Размер шрифта
-
+

Москва в эпоху реформ. От отмены крепостного права до Первой мировой войны - стр. 76

.


Моховая улица. Слева – старое университетское здание


С. Д. Урусов вспоминает студенческую жизнь Московского университета начала 1880-х и экзаменационную горячку, столь похожую на нынешнюю. Автор учился на юридическом и филологическом факультетах: «Лекции… читались профессорами с 9 до 3 часов по установленному и объявленному расписанию. Каждая лекция продолжалась обычно около 40 минут, т. е. начиналась спустя 15–20 минут после назначенного часа. Для издания литографированного курса каждого профессора образовывалась около какого-нибудь предприимчивого студента издательская группа из 4–5 участников, записывавших лекцию; в начале года объявлялась подписка и собирались деньги на постепенно выпускаемые листы. По этому изданию можно было заблаговременно готовиться к экзамену, но большинство студентов складывало получаемые листы «про запас» и начинало их зубрить лишь с приближением весны. Сигналом для начала занятий служило, по студенческой примете и традиции, появление на улицах моченых яблок».
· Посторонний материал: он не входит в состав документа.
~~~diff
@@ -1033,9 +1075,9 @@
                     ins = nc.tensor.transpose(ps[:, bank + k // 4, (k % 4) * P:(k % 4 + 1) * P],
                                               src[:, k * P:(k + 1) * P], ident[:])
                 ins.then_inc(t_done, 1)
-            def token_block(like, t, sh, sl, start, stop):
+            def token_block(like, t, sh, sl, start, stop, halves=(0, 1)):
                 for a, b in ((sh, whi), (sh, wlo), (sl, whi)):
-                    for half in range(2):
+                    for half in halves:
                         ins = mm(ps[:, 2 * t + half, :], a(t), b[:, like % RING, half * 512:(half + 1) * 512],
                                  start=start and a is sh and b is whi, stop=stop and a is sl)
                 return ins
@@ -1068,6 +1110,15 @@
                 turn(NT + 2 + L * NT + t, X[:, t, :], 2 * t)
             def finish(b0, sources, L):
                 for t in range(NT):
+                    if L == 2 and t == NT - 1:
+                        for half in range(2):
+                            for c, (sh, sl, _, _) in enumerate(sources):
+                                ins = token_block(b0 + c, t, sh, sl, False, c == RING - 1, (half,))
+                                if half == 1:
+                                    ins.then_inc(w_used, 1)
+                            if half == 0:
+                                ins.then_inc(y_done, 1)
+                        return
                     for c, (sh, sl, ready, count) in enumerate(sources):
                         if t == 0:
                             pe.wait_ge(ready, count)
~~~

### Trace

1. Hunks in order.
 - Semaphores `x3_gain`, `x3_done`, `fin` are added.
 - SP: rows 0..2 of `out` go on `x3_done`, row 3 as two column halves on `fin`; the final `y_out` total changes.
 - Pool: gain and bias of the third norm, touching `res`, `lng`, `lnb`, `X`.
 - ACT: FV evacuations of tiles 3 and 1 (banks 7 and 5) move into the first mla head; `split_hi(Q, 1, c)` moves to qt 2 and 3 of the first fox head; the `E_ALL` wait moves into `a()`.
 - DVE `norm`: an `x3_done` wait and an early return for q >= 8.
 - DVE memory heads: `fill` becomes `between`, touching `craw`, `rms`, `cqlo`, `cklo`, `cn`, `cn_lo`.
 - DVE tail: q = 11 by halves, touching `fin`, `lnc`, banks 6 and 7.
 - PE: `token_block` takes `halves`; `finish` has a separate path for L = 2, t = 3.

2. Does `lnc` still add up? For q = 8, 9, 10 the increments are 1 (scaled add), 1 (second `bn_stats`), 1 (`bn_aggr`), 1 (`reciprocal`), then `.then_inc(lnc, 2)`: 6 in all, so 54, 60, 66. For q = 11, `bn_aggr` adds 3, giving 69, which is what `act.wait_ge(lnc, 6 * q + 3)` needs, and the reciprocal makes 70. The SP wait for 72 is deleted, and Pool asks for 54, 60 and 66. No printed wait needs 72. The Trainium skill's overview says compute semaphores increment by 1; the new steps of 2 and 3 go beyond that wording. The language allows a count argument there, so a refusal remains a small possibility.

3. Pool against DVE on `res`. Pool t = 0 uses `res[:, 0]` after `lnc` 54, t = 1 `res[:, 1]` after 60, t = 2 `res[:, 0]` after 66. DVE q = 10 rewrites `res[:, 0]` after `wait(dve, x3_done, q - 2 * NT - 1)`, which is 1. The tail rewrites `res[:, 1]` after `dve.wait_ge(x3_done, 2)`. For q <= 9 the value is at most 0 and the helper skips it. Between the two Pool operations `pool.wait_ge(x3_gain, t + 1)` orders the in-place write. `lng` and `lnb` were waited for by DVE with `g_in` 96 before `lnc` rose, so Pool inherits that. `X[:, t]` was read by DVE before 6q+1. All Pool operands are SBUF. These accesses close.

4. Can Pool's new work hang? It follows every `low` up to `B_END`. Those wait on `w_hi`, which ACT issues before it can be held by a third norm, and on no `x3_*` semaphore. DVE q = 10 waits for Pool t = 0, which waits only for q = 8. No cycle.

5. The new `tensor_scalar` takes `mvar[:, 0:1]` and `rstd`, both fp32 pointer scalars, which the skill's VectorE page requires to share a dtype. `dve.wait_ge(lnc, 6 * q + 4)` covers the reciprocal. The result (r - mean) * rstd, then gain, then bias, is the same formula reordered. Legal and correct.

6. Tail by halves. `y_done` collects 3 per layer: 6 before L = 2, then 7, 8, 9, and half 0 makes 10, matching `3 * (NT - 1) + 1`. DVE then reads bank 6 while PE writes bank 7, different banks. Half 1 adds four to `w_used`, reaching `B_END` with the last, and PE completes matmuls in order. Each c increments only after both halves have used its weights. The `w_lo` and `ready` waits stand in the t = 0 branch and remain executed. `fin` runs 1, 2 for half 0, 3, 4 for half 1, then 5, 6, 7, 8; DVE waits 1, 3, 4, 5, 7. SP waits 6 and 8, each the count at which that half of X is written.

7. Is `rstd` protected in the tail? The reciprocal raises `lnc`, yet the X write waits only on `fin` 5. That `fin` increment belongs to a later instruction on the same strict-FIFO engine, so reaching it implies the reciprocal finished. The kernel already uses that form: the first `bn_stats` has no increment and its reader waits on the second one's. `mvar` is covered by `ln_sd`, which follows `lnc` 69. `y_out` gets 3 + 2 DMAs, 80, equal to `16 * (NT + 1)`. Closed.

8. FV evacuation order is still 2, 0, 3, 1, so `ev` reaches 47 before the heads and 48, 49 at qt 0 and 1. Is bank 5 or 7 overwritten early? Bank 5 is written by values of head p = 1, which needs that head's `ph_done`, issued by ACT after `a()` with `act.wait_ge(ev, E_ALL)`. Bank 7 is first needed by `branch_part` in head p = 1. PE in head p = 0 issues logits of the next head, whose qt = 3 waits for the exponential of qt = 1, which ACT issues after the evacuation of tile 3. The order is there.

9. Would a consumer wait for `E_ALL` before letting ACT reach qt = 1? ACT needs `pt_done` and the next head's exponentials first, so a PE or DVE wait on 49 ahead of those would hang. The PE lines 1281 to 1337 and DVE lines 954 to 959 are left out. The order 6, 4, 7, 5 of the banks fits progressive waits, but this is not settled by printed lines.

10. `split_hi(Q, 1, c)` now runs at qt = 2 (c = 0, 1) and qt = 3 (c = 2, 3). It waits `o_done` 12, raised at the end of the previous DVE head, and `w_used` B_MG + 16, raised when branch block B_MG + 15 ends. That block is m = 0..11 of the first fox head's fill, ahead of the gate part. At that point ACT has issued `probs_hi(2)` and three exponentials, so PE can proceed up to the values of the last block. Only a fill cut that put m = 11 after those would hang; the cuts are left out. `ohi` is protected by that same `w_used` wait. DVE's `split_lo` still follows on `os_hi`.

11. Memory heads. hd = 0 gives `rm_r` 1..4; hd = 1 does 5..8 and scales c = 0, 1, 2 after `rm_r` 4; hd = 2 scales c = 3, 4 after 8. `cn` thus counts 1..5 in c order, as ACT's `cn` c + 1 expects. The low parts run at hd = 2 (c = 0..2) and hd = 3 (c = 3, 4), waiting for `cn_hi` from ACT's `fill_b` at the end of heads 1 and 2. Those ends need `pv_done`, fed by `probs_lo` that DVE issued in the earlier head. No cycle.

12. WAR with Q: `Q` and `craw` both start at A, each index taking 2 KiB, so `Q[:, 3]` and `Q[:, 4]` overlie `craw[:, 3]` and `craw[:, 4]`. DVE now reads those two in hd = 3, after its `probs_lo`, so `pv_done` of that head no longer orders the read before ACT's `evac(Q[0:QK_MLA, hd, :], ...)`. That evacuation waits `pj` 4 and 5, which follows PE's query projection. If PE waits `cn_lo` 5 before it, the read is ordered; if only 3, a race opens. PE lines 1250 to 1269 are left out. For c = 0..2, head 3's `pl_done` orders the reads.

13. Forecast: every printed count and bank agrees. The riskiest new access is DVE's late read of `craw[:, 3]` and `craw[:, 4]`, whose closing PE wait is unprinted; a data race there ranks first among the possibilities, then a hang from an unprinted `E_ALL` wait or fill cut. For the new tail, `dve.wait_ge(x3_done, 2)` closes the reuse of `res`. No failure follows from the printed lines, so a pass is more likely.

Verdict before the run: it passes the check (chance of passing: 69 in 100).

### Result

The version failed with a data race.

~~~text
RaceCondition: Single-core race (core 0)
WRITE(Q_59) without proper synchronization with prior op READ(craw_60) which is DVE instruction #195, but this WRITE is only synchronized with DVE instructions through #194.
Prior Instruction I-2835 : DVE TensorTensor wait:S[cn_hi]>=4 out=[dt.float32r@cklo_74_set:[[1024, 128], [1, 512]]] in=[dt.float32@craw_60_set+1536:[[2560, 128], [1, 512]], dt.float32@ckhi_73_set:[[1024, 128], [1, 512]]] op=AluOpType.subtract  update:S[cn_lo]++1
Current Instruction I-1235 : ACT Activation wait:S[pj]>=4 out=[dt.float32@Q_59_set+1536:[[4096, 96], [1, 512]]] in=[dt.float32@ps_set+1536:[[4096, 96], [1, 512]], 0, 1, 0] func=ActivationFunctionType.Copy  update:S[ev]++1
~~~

Сессия лишала студентов привычного состояния беззаботности и гармонии: «Бегло прочтя листов 40 литографированного курса, т. е. около 300 страниц, мне приходилось иногда, перед самым экзаменом, посвящать 2 суток второму, более внимательному чтению, причем прочитанный лист тут же навсегда отбрасывался в сторону, а последние страницы дочитывались уже в экзаменационном зале. При 12–15 предметах и 40–50 подразделениях каждого курса в виде глав (билетов), представлявших собой группу взаимно связанных и приведенных в систему вопросов, студенту предстояло быть наготове изложить, по возможности связно и толково, придерживаясь порядка изложения профессора, около 600 лекций».

П. Д. Боборыкин считает, что общественная жизнь в Москве начала восьмидесятых остановилась. Клубы превратились в картежные притоны, либеральные издания только начали увеличивать тиражи, а славянофильское направление заглохло: «И не будь в Москве так мало полуграмотных обывателей-купцов, квасных патриотов, огорченных помещиков и всякого ненужного люда, консервативно-русофильское направление стушевалось бы в несколько лет. Сойди со сцены два его вожака, и тогда, если бы и печатались еще газеты этого покроя, то в них происходила бы неумелая защита одряхлевшего общественного сепаратизма». Лучшие литераторы подвизаются в Петербурге, хоронят Писемского и Тургенева, еще крепится и здравствует Островский.

Газетчики не в силах найти талантливого фельетониста, хорошего корреспондента, владеющего техникой репортажа. Да что уж там, не всякий цветасто и грамотно опишет скучное многочасовое заседание ученого общества! «Даже писатели, известные своим литературным образованием… поддерживали в своей бытовой, обывательской публике вкус к довольно-таки низменным формам остроумия, сатиры, зубоскальства, позволяли своим сотрудникам нести в журнал всякую замоскворецкую грязь и скандалы трактиров, полпивных и клубов».